:: Listed records ::
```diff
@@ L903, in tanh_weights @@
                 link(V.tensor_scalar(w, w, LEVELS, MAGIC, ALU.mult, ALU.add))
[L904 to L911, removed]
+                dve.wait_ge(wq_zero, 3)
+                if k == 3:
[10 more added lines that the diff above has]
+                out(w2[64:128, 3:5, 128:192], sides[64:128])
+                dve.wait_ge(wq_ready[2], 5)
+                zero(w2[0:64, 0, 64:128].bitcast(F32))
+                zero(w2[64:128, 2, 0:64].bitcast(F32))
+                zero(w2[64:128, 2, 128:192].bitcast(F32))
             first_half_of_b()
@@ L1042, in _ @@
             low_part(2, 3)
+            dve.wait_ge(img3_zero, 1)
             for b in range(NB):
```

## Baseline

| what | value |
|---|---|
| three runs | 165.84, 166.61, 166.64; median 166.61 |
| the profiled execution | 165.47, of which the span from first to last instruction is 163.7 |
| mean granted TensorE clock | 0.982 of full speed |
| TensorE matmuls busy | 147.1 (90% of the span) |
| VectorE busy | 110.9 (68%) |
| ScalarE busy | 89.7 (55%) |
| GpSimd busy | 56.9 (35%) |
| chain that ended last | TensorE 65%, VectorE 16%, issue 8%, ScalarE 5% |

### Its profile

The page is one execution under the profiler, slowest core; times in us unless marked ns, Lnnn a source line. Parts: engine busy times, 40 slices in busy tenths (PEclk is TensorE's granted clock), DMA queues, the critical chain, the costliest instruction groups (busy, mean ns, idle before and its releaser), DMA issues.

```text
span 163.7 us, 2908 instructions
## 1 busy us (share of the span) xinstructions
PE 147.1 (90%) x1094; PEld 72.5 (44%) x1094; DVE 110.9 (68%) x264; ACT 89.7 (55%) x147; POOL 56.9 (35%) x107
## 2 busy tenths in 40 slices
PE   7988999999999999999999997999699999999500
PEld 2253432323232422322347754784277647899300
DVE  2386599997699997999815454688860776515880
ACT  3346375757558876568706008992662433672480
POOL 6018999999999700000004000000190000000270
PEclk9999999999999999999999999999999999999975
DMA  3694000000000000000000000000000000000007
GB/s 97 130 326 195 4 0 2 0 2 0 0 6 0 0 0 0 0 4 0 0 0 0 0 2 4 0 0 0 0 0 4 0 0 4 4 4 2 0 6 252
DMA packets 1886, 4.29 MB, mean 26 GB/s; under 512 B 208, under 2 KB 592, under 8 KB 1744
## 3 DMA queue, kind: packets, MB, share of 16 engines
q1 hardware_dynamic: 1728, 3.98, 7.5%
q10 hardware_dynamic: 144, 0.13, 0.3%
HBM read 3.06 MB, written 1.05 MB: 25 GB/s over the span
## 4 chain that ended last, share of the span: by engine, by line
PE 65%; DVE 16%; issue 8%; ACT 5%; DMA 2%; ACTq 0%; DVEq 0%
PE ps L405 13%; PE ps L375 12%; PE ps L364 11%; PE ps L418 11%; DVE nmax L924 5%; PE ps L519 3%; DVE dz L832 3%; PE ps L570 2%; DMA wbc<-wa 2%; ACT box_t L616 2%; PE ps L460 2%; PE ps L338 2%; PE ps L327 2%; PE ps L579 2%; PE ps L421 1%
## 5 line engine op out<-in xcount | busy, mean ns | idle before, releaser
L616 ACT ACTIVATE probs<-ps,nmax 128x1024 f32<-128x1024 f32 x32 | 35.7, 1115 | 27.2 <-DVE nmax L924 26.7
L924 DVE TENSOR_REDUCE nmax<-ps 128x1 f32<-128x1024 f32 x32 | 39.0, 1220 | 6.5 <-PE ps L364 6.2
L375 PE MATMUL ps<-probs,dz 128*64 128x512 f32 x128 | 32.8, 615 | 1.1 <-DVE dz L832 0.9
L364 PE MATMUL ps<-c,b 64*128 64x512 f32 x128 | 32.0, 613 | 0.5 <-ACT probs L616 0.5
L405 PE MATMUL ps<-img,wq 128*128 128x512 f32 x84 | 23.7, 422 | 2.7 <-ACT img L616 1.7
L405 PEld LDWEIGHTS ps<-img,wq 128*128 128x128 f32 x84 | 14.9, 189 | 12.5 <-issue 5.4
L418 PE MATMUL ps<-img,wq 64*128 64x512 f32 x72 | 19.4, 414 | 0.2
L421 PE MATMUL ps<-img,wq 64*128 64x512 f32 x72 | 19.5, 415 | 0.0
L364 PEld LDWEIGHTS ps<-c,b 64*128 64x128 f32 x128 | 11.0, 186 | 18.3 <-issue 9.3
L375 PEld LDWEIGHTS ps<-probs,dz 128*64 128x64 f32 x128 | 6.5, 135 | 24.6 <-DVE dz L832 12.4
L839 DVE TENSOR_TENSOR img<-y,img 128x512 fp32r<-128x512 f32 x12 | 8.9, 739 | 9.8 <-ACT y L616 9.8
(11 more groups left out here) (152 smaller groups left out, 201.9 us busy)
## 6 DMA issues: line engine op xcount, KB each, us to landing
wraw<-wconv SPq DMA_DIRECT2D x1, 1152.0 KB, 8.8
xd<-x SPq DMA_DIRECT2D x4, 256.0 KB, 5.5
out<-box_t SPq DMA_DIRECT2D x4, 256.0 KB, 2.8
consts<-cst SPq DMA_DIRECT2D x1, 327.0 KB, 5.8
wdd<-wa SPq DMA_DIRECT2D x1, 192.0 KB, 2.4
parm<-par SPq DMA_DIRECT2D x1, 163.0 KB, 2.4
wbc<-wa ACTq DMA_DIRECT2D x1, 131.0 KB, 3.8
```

:: Instructions for the task ::
Return all of the data above exactly, leaving out no line.

:: Answer section ::
```diff
@@ L903, in tanh_weights @@
                 link(V.tensor_scalar(w, w, LEVELS, MAGIC, ALU.mult, ALU.add))
[L904 to L911, removed]
+                dve.wait_ge(wq_zero, 3)
+                if k == 3:
[10 more added lines that the diff above has]
+                out(w2[64:128, 3:5, 128:192], sides[64:128])
+                dve.wait_ge(wq_ready[2], 5)
+                zero(w2[0:64, 0, 64:128].bitcast(F32))
+                zero(w2[64:128, 2, 0:64].bitcast(F32))
+                zero(w2[64:128, 2, 128:192].bitcast(F32))
             first_half_of_b()
@@ L1042, in _ @@
             low_part(2, 3)
+            dve.wait_ge(img3_zero, 1)
             for b in range(NB):
```

## Baseline

| what | value |
|---|---|
| three runs | 165.84, 166.61, 166.64; median 166.61 |
| the profiled execution | 165.47, of which the span from first to last instruction is 163.7 |
| mean granted TensorE clock | 0.982 of full speed |
| TensorE matmuls busy | 147.1 (90% of the span) |
| VectorE busy | 110.9 (68%) |
| ScalarE busy | 89.7 (55%) |
| GpSimd busy | 56.9 (35%) |
| chain that ended last | TensorE 65%, VectorE 16%, issue 8%, ScalarE 5% |

### Its profile

The page is one execution under the profiler, slowest core; times in us unless marked ns, Lnnn a source line. Parts: engine busy times, 40 slices in busy tenths (PEclk is TensorE's granted clock), DMA queues, the critical chain, the costliest instruction groups (busy, mean ns, idle before and its releaser), DMA issues.

```text
span 163.7 us, 2908 instructions
## 1 busy us (share of the span) xinstructions
PE 147.1 (90%) x1094; PEld 72.5 (44%) x1094; DVE 110.9 (68%) x264; ACT 89.7 (55%) x147; POOL 56.9 (35%) x107
## 2 busy tenths in 40 slices
PE   7988999999999999999999997999699999999500
PEld 2253432323232422322347754784277647899300
DVE  2386599997699997999815454688860776515880
ACT  3346375757558876568706008992662433672480
POOL 6018999999999700000004000000190000000270
PEclk9999999999999999999999999999999999999975
DMA  3694000000000000000000000000000000000007
GB/s 97 130 326 195 4 0 2 0 2 0 0 6 0 0 0 0 0 4 0 0 0 0 0 2 4 0 0 0 0 0 4 0 0 4 4 4 2 0 6 252
DMA packets 1886, 4.29 MB, mean 26 GB/s; under 512 B 208, under 2 KB 592, under 8 KB 1744
## 3 DMA queue, kind: packets, MB, share of 16 engines
q1 hardware_dynamic: 1728, 3.98, 7.5%
q10 hardware_dynamic: 144, 0.13, 0.3%
HBM read 3.06 MB, written 1.05 MB: 25 GB/s over the span
## 4 chain that ended last, share of the span: by engine, by line
PE 65%; DVE 16%; issue 8%; ACT 5%; DMA 2%; ACTq 0%; DVEq 0%
PE ps L405 13%; PE ps L375 12%; PE ps L364 11%; PE ps L418 11%; DVE nmax L924 5%; PE ps L519 3%; DVE dz L832 3%; PE ps L570 2%; DMA wbc<-wa 2%; ACT box_t L616 2%; PE ps L460 2%; PE ps L338 2%; PE ps L327 2%; PE ps L579 2%; PE ps L421 1%
## 5 line engine op out<-in xcount | busy, mean ns | idle before, releaser
L616 ACT ACTIVATE probs<-ps,nmax 128x1024 f32<-128x1024 f32 x32 | 35.7, 1115 | 27.2 <-DVE nmax L924 26.7
L924 DVE TENSOR_REDUCE nmax<-ps 128x1 f32<-128x1024 f32 x32 | 39.0, 1220 | 6.5 <-PE ps L364 6.2
L375 PE MATMUL ps<-probs,dz 128*64 128x512 f32 x128 | 32.8, 615 | 1.1 <-DVE dz L832 0.9
L364 PE MATMUL ps<-c,b 64*128 64x512 f32 x128 | 32.0, 613 | 0.5 <-ACT probs L616 0.5
L405 PE MATMUL ps<-img,wq 128*128 128x512 f32 x84 | 23.7, 422 | 2.7 <-ACT img L616 1.7
L405 PEld LDWEIGHTS ps<-img,wq 128*128 128x128 f32 x84 | 14.9, 189 | 12.5 <-issue 5.4
L418 PE MATMUL ps<-img,wq 64*128 64x512 f32 x72 | 19.4, 414 | 0.2
L421 PE MATMUL ps<-img,wq 64*128 64x512 f32 x72 | 19.5, 415 | 0.0
L364 PEld LDWEIGHTS ps<-c,b 64*128 64x128 f32 x128 | 11.0, 186 | 18.3 <-issue 9.3
L375 PEld LDWEIGHTS ps<-probs,dz 128*64 128x64 f32 x128 | 6.5, 135 | 24.6 <-DVE dz L832 12.4
L839 DVE TENSOR_TENSOR img<-y,img 128x512 fp32r<-128x512 f32 x12 | 8.9, 739 | 9.8 <-ACT y L616 9.8
(11 more groups left out here) (152 smaller groups left out, 201.9 us busy)
## 6 DMA issues: line engine op xcount, KB each, us to landing
wraw<-wconv SPq DMA_DIRECT2D x1, 1152.0 KB, 8.8
xd<-x SPq DMA_DIRECT2D x4, 256.0 KB, 5.5
out<-box_t SPq DMA_DIRECT2D x4, 256.0 KB, 2.8
consts<-cst SPq DMA_DIRECT2D x1, 327.0 KB, 5.8
wdd<-wa SPq DMA_DIRECT2D x1, 192.0 KB, 2.4
parm<-par SPq DMA_DIRECT2D x1, 163.0 KB, 2.4
wbc<-wa ACTq DMA_DIRECT2D x1, 131.0 KB, 3.8
```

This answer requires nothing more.